Worker run → on_run_end → evaluator judges
├─ achieved=True → stop (status: "achieved")
├─ achieved=False → inject feedback, continue
└─ max evals hit → stop (status: "exhausted")
Parameters
| Parameter | Type | Default | Description |
|---|---|---|---|
evaluator | BoundModel | required | Model that judges the condition |
max_evaluations | int | 10 | Safety cap on evaluator calls |
Use a fast, cheap model for the evaluator (e.g. Haiku). It only reads the conversation transcript — it cannot call tools.
Reading the outcome
After agent.prompt() returns, check agent.state.extra["goal"]:
goal_state = agent.state.extra["goal"]
match goal_state["status"]:
case "achieved":
print(f"Done in {goal_state['evaluations']} evaluations")
print(f"Reason: {goal_state['last_reason']}")
case "exhausted":
print(f"Gave up after {goal_state['max_evaluations']} evaluations")
print(f"Last reason: {goal_state['last_reason']}")
Full state shape:
{
"status": "achieved" | "active" | "exhausted",
"condition": "all tests pass...",
"evaluations": 3,
"max_evaluations": 10,
"last_reason": "2 tests still failing in test_auth.py",
}
Tracing
GoalMiddleware declares its evaluator via extra_llm_calls(), so the
tracing Recorder can subscribe to the evaluator's provider and attribute
evaluation spans correctly — they show up as evaluator calls, not worker
calls.
Tips
- Keep conditions specific and verifiable. "All tests pass" is better than "code works well." The evaluator judges from transcript text, not by running tools.
- Use a cheap evaluator.

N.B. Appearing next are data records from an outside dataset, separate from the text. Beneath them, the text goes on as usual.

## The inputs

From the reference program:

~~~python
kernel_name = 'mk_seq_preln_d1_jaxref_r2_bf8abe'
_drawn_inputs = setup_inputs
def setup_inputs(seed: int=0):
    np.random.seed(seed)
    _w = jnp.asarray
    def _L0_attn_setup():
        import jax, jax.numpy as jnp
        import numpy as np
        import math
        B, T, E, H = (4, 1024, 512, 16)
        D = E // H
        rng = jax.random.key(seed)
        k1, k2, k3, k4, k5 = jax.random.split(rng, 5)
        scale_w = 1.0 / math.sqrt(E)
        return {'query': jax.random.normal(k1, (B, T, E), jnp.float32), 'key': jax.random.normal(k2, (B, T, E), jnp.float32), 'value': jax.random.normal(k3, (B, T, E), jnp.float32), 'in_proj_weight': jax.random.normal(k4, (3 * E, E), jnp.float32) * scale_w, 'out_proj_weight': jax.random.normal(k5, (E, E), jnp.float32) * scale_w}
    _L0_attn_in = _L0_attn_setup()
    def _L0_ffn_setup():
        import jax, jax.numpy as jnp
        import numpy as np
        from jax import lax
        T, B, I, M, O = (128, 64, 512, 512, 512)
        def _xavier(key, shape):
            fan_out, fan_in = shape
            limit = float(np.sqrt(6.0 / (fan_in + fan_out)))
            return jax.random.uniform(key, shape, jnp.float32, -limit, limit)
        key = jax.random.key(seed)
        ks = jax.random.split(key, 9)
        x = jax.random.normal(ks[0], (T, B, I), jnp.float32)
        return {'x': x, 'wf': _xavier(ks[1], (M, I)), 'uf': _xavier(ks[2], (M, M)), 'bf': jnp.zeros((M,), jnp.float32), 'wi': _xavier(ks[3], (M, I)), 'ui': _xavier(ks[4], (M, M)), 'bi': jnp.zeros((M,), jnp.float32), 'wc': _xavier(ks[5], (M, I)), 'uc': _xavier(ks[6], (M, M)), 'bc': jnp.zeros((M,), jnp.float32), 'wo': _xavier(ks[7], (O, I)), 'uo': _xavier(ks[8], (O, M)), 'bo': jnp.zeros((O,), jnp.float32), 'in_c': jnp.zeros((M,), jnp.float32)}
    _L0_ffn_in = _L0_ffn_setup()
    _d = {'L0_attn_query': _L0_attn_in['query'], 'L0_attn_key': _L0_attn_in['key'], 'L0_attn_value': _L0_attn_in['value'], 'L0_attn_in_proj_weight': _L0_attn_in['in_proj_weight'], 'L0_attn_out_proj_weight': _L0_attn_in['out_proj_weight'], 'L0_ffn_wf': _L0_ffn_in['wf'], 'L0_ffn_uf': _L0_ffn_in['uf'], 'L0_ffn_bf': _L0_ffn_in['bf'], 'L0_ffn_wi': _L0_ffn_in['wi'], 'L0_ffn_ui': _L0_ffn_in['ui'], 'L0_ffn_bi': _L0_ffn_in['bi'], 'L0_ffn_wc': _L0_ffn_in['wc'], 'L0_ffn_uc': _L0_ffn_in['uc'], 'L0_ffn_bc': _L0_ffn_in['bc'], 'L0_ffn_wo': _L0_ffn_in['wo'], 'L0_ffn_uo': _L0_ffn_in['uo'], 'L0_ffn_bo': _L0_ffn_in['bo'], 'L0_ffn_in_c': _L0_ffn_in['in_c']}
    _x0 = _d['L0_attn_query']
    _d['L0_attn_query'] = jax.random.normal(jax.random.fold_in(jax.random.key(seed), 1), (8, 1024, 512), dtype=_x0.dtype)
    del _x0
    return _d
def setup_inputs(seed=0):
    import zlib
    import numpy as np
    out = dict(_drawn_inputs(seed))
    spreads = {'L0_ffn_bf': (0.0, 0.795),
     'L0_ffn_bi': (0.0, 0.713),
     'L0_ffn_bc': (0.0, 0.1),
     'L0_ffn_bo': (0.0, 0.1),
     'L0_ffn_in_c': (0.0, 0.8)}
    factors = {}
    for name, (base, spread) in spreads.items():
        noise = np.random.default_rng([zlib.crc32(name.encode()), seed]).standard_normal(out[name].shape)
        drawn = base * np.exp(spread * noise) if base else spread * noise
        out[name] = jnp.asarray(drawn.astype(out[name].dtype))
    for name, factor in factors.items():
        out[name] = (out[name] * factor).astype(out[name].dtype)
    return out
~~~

Haiku is usually sufficient — the judgment is binary (achieved/not) with a short reason.
- Set
max_evaluationsconservatively. The default of 10 prevents runaway loops. Increase only when you expect the agent to need many iterations. - Combine with other middleware. GoalMiddleware composes with
TodoListMiddleware, compaction, etc. via standard middleware composition.